Interior-point methods have proven to be efficient for the solution of large, sparse linear and quadratic programming problems. The objective of this research is to extend these methods so that they can be applied to the more general class of nonlinear optimization problems. In particular, the proposer's linear/quadratic solver, {\sc loqo}, will be enhanced so as to become an easy-to-use and efficient system for the solution of smooth nonlinear programming problems. If a problem is convex, the system will find a globally optimal solution. If it is nonconvex, then the system will find a locally optimal solution in a neighborhood of a given initial solution.

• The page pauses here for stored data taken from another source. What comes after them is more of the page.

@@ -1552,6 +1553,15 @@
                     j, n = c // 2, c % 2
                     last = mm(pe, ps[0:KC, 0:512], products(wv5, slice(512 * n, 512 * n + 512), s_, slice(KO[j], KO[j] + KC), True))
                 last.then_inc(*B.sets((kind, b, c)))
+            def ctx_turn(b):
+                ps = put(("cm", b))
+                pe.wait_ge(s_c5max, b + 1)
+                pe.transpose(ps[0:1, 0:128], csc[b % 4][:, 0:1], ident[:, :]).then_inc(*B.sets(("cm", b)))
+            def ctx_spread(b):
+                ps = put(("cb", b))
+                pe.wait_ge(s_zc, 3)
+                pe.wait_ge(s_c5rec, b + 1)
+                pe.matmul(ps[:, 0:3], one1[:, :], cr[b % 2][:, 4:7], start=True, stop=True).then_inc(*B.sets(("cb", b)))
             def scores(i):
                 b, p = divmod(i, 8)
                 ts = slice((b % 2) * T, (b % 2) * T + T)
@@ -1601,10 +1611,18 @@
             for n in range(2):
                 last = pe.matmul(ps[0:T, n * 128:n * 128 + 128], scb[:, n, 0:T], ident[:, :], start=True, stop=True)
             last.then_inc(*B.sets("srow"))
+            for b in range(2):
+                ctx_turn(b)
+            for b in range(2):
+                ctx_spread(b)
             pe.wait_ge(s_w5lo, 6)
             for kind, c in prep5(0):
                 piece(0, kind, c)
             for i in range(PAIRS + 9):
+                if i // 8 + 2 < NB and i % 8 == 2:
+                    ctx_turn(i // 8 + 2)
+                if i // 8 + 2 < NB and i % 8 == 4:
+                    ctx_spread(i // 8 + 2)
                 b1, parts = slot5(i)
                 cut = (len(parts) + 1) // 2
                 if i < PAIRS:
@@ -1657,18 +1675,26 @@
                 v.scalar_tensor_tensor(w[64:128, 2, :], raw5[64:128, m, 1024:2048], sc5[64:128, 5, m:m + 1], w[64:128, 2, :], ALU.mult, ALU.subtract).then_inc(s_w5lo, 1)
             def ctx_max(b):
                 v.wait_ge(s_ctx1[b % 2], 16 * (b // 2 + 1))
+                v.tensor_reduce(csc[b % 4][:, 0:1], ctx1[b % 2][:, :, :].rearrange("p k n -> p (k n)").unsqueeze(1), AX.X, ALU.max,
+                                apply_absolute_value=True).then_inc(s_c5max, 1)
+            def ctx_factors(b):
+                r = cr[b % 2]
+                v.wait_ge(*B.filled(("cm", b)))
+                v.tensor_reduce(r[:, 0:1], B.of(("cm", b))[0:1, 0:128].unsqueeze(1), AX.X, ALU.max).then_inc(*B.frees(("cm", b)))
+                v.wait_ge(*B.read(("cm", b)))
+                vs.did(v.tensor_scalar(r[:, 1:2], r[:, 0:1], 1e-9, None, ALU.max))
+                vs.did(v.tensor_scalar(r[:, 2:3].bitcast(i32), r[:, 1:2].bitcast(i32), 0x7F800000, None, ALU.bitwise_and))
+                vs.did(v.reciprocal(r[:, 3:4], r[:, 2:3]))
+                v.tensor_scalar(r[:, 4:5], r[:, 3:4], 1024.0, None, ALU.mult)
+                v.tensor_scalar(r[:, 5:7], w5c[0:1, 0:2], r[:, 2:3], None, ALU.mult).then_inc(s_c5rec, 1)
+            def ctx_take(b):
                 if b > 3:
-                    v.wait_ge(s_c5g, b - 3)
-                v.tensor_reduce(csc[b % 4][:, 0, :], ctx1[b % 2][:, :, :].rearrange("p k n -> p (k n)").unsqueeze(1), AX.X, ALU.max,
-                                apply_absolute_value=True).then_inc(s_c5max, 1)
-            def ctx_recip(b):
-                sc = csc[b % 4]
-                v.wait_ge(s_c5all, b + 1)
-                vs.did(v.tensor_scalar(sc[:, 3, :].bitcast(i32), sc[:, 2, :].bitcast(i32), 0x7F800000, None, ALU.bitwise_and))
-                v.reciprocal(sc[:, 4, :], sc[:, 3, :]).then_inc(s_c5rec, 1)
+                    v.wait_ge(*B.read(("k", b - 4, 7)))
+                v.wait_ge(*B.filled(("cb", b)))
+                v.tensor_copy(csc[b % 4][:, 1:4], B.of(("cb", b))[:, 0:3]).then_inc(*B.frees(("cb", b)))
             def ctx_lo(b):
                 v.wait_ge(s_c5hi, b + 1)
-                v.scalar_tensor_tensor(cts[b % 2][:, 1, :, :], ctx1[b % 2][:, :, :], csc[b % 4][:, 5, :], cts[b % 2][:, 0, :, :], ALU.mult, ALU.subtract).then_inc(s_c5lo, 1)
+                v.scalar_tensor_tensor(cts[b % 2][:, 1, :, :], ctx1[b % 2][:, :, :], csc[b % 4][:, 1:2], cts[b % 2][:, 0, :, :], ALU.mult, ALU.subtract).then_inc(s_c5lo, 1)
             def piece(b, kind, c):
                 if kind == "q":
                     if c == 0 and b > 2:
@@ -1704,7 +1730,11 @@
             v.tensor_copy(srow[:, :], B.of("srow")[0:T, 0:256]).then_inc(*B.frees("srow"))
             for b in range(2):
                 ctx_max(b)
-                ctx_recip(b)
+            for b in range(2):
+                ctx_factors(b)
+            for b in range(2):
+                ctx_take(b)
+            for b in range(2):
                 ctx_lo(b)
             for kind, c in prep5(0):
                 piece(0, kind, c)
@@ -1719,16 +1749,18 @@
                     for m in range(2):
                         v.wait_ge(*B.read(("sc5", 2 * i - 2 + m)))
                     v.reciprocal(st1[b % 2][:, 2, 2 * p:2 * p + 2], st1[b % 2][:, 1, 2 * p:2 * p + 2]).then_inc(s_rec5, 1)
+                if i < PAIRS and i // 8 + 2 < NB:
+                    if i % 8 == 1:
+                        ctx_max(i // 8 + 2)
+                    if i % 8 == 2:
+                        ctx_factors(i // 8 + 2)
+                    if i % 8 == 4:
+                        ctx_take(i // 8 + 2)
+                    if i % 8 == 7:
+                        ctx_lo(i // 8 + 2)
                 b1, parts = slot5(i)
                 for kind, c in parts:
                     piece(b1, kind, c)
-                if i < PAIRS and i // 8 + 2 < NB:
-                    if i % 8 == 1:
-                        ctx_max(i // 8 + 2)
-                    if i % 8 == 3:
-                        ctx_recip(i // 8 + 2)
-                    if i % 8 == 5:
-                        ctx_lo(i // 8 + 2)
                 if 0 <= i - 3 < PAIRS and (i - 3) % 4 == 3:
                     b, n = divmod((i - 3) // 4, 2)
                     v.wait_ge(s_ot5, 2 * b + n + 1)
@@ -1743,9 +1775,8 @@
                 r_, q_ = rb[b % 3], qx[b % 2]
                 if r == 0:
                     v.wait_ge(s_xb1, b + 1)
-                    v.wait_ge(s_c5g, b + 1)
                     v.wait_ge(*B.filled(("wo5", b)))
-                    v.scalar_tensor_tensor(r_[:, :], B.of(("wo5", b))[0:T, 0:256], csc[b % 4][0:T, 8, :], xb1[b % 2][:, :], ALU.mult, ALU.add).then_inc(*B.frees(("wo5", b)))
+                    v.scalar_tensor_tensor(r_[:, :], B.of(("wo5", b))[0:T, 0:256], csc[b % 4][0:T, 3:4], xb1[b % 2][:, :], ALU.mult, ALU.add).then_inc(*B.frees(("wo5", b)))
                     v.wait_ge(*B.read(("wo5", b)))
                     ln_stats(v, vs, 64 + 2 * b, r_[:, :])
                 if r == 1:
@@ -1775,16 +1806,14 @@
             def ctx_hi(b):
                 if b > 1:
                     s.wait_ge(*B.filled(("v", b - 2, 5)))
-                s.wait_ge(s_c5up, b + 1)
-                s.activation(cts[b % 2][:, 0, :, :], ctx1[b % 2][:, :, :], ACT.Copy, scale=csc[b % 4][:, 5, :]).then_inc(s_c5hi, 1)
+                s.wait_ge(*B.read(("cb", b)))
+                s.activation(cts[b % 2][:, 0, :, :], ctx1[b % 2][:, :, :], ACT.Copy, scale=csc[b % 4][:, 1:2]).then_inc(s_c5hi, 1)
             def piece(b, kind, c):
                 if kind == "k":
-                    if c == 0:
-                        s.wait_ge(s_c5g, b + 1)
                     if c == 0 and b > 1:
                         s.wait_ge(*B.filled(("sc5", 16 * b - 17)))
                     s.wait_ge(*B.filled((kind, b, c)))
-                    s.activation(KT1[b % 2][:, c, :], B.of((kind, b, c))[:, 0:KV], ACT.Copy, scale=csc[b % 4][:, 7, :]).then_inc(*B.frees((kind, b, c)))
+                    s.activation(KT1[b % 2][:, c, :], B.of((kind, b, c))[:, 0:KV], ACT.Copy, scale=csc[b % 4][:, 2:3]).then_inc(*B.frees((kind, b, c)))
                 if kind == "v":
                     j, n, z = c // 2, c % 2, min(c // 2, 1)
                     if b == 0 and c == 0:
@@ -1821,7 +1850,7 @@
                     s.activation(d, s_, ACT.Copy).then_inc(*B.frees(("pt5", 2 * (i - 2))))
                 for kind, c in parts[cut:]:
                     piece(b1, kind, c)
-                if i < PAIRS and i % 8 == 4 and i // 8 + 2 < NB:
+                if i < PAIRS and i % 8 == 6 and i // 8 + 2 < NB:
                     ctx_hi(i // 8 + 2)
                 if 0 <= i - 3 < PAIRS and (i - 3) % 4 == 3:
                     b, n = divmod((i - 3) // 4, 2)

To carry out this plan, several algorithmic issues must be addressed including (a) which merit function to use, (b) when and by how much to perturb indefinite Hessians, (c) how to adapt the predictor-corrector variant, (d) how and when to sparsify Hessians, (e) how much to push initial values away from bounds, (f) how to detect and handle problems in which the constraints don't satisfy a constraint qualification condition, and (g) how to ensure that the infeasible interior-point method doesn't evaluate any function outside its domain. The resolution of these issues forms a significant part of the proposed research. This part of the research will be collaborative with Dave Shanno at Rutgers University.
Another major issue when studying nonlinear optimization is how to express a problem to a solver. The simple answer is to use a general purpose optimizationmodeling language, such as AMPL or GAMS, but until recently these modeling languages were unable to provide Hessian information, which is needed to implement interior-point methods. However, AMPL recently acquired this capability. Working in collaboration with David Gay at Lucent Technologies, who is one of the authors of AMPL, an easy to use environment is being developed in which one can solve nonlinear optimization problems using state-of-the-art interior-point methods. As part of this collaboration, an internet-accessible database of real-world AMPL models that can be used by anyone for both algorithmic studies and to aid in solving related real-world problems is being assembled.

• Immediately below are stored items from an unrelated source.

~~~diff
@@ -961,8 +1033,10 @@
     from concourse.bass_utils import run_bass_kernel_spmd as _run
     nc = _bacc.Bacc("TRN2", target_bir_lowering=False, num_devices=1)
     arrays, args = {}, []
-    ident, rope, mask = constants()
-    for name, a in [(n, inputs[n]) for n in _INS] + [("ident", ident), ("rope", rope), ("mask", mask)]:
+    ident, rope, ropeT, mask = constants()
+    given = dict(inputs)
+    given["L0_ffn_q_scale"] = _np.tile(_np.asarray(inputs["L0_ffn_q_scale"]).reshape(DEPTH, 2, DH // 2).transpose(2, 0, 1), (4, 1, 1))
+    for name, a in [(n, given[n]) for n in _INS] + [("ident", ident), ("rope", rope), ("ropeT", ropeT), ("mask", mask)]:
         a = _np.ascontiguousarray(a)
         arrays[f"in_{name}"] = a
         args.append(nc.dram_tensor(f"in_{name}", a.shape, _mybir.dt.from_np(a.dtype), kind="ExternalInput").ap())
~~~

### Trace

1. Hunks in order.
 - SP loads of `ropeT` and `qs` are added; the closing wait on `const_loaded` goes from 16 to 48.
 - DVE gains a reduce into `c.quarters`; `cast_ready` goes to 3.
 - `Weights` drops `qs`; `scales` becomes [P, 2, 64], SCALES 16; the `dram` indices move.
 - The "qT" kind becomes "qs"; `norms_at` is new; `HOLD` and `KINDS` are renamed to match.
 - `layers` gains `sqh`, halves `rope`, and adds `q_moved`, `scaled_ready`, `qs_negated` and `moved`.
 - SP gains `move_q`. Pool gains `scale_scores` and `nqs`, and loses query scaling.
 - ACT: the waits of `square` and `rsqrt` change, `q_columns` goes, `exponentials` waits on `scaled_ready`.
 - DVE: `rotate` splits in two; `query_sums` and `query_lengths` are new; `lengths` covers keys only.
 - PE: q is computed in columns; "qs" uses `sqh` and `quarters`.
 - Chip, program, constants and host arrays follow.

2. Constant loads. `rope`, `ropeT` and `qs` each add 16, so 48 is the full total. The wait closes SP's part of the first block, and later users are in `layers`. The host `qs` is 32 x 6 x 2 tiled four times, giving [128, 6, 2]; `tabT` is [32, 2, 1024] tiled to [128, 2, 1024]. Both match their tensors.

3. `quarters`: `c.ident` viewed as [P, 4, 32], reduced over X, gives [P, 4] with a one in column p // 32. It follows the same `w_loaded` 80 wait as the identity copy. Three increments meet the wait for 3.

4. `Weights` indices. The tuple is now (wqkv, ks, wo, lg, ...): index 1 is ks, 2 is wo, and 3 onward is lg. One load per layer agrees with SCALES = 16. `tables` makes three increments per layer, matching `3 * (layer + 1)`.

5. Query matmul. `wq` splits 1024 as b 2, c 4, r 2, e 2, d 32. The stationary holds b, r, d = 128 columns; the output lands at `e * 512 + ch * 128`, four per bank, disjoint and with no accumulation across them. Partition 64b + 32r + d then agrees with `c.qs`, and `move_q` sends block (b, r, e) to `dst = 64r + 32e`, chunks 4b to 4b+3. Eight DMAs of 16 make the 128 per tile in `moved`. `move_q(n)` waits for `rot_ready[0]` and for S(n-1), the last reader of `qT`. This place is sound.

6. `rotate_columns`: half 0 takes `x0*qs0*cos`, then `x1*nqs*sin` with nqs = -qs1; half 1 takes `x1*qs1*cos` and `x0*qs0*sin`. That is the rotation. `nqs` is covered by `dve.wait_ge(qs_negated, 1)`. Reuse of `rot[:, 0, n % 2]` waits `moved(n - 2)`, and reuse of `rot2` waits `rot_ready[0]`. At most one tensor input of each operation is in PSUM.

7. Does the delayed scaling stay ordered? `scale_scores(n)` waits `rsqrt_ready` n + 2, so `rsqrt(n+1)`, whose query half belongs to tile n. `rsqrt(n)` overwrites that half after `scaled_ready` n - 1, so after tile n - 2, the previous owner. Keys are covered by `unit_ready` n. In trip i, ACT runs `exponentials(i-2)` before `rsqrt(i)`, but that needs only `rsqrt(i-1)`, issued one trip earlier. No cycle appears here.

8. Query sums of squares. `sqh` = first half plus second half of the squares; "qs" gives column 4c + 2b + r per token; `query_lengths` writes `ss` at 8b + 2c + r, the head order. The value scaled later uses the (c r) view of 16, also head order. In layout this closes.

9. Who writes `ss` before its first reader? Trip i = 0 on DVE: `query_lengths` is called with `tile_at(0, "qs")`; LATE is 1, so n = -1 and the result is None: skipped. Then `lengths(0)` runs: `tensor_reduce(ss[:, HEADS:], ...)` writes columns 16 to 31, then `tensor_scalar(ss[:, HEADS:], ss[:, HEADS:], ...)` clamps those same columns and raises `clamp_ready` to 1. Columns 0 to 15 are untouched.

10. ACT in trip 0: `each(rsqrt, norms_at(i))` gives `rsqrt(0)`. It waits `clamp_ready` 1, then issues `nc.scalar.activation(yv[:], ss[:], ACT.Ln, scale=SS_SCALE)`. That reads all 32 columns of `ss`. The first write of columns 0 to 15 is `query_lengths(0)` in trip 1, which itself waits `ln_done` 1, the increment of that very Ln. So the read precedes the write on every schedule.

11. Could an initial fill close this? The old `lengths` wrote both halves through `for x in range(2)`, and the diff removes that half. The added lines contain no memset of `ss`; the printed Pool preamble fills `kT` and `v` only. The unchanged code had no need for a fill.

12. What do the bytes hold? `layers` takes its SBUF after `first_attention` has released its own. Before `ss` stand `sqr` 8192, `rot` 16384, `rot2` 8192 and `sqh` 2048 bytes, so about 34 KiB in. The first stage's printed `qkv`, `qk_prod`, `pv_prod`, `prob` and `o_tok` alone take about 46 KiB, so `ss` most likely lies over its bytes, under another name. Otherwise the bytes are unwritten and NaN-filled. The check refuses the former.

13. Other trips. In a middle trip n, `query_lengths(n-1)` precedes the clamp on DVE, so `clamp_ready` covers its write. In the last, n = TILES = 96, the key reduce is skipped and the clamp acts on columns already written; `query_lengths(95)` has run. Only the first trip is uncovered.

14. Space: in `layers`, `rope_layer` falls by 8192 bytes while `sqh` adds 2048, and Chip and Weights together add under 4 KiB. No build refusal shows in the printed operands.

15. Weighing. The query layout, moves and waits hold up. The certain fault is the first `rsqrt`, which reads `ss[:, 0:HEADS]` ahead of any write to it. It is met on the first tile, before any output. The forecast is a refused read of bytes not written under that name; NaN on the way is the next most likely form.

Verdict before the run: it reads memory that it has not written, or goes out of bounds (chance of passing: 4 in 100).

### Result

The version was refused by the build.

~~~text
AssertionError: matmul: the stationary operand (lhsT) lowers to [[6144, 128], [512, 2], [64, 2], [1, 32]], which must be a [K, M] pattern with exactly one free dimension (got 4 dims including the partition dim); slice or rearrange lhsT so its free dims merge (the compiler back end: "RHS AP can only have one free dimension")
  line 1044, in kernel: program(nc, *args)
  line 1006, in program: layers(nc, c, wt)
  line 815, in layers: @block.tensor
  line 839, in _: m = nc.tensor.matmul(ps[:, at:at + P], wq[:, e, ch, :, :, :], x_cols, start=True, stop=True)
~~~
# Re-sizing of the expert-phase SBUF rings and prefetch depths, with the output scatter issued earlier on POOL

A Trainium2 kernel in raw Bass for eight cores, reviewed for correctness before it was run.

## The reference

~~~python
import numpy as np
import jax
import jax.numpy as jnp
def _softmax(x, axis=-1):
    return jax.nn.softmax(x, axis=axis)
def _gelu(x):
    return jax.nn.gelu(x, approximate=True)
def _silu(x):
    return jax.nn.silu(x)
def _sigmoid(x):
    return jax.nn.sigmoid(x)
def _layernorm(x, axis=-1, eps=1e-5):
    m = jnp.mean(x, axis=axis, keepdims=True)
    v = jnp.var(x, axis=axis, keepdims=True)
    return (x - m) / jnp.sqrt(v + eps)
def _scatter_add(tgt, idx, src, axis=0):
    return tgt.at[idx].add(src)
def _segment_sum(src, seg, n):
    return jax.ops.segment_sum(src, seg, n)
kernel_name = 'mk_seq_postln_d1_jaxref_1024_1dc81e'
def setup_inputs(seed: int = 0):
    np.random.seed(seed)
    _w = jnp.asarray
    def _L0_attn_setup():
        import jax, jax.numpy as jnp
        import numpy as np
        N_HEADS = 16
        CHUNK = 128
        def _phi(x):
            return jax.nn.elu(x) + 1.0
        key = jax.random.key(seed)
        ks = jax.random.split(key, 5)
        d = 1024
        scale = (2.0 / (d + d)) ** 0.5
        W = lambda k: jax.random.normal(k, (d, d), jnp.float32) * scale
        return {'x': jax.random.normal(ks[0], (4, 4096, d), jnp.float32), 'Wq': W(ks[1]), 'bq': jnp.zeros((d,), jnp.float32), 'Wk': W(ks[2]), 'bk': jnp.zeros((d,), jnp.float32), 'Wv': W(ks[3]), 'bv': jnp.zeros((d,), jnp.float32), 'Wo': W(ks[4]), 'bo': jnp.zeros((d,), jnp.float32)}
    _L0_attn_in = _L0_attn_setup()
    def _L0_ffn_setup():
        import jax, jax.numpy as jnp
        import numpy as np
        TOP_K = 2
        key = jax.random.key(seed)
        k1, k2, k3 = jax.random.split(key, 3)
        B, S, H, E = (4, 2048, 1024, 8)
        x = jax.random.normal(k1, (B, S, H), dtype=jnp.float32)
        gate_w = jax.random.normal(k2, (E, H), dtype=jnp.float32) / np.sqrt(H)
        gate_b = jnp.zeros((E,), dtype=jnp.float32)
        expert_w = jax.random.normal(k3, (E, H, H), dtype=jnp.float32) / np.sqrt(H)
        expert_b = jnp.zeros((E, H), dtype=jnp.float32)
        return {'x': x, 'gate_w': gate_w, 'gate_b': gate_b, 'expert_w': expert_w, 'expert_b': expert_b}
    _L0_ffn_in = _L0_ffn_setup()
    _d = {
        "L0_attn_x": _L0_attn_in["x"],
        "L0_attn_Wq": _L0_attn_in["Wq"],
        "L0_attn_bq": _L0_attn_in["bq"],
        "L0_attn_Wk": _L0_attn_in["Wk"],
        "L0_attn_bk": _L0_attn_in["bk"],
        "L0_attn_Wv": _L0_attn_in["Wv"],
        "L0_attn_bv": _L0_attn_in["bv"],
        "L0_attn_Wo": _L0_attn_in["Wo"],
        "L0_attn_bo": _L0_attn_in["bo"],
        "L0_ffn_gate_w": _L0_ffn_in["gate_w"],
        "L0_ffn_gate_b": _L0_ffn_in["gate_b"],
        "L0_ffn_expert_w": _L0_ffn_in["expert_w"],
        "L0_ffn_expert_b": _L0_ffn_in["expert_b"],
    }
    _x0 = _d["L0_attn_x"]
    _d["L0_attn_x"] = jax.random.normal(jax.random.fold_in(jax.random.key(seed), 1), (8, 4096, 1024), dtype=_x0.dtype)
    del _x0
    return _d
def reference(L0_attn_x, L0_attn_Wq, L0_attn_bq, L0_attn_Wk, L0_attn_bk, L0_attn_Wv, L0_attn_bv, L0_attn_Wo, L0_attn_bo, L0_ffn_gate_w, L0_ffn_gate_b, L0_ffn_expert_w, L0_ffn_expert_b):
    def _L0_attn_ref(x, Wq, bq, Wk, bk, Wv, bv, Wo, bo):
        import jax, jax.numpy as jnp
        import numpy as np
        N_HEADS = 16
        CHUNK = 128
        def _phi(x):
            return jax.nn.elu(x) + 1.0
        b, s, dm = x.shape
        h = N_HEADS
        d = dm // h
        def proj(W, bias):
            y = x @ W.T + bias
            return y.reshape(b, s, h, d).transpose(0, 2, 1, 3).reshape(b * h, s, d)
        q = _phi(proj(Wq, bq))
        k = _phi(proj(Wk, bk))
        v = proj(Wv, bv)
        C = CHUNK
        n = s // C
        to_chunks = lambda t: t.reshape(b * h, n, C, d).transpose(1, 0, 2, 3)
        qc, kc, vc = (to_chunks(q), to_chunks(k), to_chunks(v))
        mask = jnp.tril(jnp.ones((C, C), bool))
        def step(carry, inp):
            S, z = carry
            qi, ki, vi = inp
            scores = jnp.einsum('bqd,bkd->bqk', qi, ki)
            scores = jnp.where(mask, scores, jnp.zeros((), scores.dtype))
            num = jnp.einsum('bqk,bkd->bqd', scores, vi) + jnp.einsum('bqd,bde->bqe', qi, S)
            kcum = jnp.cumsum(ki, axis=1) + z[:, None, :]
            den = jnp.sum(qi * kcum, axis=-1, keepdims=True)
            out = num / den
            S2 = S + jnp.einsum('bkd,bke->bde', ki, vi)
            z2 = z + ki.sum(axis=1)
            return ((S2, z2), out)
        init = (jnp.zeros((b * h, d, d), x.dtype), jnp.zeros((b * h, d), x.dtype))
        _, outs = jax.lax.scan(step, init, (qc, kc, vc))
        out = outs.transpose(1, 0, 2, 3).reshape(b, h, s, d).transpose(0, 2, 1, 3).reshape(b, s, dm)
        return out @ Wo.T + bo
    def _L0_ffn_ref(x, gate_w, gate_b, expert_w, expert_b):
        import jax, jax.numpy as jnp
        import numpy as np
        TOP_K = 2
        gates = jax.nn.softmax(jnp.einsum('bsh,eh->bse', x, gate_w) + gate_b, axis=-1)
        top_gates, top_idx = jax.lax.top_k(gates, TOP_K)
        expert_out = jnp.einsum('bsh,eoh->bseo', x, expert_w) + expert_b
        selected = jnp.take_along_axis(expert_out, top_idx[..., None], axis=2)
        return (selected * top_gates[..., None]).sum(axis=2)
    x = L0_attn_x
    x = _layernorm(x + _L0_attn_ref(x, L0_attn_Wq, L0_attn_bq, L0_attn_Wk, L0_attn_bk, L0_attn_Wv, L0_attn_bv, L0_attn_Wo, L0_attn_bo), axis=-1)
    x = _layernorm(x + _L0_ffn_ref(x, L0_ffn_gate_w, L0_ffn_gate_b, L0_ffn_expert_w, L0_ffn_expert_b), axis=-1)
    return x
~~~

Semidefinite programming (SDP) problems form an important subclass of the class of convex programming problems. These problems are important because of their many applications in engineering design problems, in particular eigenvalue optimization, and because they provide tight relaxations for certain combinatorial optimization problems. To date, algorithms for SDP have been created specifically for these problems. The interior-point-based system for nonlinear programming described above can, in principle, be applied directly to SDP problems. This generic approach will be compared against existing specialized codes.